**YOUR INSTRUCTIONS:** Look through the records below, and copy out every line that holds the string "found".

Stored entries
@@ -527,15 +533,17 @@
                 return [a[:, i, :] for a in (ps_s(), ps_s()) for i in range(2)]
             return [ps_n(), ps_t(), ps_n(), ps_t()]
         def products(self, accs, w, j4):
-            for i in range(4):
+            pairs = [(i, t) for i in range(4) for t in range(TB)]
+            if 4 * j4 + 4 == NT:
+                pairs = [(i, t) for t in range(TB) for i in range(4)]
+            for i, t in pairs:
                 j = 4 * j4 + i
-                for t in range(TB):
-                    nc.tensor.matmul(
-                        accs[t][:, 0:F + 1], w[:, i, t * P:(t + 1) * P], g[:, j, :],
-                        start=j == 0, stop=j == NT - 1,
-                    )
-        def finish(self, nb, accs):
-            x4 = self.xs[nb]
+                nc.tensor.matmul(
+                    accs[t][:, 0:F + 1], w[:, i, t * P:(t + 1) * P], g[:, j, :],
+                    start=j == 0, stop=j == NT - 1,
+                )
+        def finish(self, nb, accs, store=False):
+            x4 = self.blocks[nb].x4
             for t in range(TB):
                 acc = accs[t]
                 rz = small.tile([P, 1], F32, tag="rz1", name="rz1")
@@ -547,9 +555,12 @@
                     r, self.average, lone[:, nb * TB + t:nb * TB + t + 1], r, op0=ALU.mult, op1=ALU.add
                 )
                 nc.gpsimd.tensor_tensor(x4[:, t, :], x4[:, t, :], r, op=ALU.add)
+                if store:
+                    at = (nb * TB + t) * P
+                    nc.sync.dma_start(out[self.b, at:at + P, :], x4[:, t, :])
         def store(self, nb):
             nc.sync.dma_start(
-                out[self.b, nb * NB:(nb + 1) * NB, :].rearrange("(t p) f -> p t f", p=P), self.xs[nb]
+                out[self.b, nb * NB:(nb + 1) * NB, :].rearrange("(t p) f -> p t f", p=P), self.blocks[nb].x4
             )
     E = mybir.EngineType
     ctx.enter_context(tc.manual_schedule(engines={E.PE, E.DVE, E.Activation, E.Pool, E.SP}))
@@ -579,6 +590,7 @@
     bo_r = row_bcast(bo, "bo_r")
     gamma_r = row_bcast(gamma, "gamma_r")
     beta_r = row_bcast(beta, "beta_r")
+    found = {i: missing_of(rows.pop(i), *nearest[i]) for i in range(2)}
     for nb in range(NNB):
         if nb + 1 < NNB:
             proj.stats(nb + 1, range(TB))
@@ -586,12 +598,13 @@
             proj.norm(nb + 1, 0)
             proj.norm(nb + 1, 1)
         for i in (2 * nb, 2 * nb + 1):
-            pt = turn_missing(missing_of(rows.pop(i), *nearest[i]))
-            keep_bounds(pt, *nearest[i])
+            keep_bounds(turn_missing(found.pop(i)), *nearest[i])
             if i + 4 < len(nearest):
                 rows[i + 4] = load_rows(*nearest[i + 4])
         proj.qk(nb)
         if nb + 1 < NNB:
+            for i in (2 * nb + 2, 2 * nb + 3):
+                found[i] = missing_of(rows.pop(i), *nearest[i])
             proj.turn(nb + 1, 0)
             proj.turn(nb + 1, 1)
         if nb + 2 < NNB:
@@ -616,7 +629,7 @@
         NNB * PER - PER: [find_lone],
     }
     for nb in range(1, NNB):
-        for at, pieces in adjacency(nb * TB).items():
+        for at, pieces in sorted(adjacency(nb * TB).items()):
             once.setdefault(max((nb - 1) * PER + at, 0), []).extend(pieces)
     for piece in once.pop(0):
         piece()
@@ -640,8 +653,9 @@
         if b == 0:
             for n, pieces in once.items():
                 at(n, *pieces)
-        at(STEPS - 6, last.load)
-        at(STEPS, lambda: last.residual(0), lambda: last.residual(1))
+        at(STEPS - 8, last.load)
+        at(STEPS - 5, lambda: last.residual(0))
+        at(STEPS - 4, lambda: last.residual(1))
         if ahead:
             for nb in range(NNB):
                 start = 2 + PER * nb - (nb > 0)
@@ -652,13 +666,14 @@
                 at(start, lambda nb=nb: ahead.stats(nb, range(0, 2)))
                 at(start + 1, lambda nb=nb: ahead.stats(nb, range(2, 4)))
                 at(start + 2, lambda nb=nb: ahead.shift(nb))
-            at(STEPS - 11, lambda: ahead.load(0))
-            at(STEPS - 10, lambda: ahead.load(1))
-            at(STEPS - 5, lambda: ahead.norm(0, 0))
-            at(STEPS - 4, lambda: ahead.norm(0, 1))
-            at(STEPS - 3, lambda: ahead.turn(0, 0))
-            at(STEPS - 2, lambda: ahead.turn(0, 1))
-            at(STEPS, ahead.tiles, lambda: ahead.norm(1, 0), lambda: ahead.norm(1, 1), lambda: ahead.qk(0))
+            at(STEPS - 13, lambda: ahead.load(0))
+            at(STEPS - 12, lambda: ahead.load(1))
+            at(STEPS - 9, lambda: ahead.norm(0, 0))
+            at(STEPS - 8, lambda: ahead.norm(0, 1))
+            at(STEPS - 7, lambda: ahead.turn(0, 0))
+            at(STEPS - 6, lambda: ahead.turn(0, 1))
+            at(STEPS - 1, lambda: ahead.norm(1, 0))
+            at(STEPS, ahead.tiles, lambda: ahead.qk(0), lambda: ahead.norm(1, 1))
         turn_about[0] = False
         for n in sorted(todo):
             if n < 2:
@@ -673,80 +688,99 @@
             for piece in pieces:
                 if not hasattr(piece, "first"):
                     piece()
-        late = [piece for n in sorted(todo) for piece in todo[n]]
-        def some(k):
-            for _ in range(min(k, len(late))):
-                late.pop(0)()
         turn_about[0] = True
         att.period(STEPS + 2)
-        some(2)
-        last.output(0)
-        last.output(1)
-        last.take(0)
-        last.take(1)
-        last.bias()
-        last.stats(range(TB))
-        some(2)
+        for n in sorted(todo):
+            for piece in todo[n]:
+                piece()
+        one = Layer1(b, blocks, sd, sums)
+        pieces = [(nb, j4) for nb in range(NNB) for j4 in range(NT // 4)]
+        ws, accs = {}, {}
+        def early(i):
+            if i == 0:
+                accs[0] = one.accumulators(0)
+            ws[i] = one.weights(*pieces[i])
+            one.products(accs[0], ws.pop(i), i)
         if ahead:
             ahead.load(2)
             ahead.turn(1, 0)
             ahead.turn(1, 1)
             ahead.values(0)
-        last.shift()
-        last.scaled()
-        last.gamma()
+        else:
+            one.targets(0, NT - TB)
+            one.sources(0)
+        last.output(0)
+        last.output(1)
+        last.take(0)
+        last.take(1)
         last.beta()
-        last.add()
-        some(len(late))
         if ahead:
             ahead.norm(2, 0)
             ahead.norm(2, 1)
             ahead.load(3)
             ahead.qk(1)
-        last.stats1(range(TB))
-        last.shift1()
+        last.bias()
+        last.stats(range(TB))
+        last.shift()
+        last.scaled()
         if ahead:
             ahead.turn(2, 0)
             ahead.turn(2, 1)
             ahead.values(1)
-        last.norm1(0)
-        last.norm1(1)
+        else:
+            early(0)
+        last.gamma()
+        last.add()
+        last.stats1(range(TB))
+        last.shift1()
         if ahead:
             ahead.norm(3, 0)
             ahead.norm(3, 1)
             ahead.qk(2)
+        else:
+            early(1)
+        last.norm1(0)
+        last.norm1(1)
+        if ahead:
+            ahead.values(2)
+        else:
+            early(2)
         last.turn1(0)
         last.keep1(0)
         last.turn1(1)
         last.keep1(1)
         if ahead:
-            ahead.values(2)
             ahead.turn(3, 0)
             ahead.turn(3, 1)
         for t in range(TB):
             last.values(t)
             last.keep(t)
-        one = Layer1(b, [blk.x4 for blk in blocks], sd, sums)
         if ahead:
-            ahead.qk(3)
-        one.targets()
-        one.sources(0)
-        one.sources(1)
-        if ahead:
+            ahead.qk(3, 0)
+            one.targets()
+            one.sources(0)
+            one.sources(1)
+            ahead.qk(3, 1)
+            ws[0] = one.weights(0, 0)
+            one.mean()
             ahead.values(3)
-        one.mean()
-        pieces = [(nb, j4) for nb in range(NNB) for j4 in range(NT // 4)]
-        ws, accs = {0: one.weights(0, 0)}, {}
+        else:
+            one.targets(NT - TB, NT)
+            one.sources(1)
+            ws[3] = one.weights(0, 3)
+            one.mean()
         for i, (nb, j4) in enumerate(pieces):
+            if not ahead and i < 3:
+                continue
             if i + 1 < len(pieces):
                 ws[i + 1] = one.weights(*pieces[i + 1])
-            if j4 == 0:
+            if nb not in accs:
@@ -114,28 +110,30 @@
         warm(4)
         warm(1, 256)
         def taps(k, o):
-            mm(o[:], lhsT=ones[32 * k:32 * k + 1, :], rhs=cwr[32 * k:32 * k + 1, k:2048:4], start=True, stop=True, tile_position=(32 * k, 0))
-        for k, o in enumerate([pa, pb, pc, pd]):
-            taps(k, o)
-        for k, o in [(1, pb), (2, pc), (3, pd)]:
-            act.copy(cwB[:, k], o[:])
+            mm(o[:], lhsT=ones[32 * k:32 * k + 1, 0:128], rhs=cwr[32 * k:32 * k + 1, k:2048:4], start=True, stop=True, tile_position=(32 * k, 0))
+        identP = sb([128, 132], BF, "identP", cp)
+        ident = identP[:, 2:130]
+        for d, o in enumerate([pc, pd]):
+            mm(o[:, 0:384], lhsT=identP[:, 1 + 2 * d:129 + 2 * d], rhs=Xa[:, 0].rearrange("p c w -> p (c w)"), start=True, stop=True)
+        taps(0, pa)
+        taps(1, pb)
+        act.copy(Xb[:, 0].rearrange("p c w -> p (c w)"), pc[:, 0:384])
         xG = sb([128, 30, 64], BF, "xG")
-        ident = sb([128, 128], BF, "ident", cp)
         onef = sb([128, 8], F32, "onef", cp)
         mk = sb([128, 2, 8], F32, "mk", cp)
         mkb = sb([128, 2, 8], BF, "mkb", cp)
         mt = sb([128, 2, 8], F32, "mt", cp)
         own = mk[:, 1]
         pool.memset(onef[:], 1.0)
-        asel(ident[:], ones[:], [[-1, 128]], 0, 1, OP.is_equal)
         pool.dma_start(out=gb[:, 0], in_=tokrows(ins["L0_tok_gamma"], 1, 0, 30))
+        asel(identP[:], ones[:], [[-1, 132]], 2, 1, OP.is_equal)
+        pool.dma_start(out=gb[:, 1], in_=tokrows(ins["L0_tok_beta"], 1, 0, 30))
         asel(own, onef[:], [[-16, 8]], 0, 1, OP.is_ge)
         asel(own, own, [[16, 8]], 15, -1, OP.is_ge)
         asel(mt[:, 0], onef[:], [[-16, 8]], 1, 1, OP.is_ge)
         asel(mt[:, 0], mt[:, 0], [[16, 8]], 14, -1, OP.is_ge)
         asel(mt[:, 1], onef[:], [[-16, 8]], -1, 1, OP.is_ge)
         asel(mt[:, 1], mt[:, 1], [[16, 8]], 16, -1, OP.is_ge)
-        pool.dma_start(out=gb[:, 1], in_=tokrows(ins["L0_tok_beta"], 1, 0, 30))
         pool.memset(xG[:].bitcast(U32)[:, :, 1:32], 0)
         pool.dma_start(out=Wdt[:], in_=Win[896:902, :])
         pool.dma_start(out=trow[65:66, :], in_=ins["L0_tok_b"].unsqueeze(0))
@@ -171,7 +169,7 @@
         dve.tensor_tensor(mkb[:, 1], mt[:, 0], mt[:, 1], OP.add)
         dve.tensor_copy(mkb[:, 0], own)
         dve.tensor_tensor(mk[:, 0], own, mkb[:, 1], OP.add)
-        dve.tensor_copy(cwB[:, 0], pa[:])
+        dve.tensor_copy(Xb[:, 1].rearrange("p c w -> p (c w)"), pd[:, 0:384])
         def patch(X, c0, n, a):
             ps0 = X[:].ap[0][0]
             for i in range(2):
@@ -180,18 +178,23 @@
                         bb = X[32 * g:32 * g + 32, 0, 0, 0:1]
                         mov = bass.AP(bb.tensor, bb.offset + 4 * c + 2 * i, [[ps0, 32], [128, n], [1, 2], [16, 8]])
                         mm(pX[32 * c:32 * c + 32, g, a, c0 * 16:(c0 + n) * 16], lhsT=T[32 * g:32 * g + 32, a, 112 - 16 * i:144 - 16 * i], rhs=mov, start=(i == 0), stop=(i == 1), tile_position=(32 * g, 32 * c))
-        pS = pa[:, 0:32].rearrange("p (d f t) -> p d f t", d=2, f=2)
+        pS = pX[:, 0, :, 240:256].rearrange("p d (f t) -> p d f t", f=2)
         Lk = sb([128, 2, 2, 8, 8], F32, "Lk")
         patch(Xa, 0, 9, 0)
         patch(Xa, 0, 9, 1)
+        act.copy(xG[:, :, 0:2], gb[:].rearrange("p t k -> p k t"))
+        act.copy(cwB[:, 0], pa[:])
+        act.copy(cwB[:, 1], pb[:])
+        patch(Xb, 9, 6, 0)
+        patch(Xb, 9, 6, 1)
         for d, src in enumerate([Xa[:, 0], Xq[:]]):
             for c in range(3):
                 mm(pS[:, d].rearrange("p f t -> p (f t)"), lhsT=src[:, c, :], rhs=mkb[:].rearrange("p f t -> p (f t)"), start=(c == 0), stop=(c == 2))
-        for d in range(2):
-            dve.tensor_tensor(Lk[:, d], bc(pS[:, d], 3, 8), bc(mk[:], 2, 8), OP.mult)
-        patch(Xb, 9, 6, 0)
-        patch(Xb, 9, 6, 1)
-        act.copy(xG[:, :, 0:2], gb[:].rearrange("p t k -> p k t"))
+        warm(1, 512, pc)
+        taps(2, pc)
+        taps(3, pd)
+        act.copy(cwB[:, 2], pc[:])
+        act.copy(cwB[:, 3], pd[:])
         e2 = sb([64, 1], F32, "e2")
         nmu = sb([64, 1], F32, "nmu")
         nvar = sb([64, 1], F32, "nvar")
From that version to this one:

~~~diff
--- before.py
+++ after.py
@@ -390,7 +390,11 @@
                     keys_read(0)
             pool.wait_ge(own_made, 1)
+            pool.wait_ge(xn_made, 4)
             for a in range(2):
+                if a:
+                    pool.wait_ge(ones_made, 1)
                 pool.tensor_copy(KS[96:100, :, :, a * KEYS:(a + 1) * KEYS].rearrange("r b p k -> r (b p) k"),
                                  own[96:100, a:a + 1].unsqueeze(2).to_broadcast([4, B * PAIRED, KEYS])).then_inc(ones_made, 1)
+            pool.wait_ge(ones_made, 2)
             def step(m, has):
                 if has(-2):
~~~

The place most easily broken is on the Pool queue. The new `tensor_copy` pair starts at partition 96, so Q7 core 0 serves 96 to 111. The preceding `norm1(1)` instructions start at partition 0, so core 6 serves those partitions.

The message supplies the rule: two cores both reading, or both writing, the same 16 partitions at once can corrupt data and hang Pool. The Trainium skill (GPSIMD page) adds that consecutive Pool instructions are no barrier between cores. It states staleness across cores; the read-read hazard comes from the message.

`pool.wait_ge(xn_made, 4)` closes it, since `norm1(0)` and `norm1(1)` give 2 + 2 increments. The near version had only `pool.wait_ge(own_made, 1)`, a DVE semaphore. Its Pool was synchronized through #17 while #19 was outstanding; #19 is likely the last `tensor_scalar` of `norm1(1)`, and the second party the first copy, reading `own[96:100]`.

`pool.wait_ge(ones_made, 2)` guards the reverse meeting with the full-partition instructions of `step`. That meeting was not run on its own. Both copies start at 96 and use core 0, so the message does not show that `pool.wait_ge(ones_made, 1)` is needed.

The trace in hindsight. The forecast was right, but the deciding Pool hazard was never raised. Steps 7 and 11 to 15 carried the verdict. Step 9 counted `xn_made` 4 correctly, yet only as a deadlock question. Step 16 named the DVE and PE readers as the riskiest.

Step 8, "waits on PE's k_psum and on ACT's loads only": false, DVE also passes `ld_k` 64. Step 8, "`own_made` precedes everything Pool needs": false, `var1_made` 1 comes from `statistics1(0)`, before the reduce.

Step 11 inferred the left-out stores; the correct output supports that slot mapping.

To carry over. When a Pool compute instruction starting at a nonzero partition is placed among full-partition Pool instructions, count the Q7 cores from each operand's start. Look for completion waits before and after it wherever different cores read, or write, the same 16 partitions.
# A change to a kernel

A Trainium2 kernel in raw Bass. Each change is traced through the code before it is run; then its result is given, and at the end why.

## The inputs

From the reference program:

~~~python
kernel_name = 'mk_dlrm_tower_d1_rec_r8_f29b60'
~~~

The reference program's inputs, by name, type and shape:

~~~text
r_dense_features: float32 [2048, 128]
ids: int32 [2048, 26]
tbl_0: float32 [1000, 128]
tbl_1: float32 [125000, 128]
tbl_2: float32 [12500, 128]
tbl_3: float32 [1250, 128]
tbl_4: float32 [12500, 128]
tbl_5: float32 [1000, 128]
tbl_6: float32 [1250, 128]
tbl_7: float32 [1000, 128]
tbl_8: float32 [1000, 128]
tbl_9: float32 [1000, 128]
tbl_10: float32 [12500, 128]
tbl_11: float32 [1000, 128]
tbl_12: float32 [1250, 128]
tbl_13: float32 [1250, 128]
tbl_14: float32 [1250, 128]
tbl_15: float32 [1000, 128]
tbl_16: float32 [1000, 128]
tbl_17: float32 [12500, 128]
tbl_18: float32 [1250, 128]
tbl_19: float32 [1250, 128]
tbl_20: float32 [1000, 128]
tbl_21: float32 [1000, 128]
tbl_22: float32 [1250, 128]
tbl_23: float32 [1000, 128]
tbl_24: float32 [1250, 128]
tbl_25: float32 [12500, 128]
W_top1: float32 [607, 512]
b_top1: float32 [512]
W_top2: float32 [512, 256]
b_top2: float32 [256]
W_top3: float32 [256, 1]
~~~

**TASK SOLUTION:**
+    found = {i: missing_of(rows.pop(i), *nearest[i]) for i in range(2)}
+            keep_bounds(turn_missing(found.pop(i)), *nearest[i])
+                found[i] = missing_of(rows.pop(i), *nearest[i])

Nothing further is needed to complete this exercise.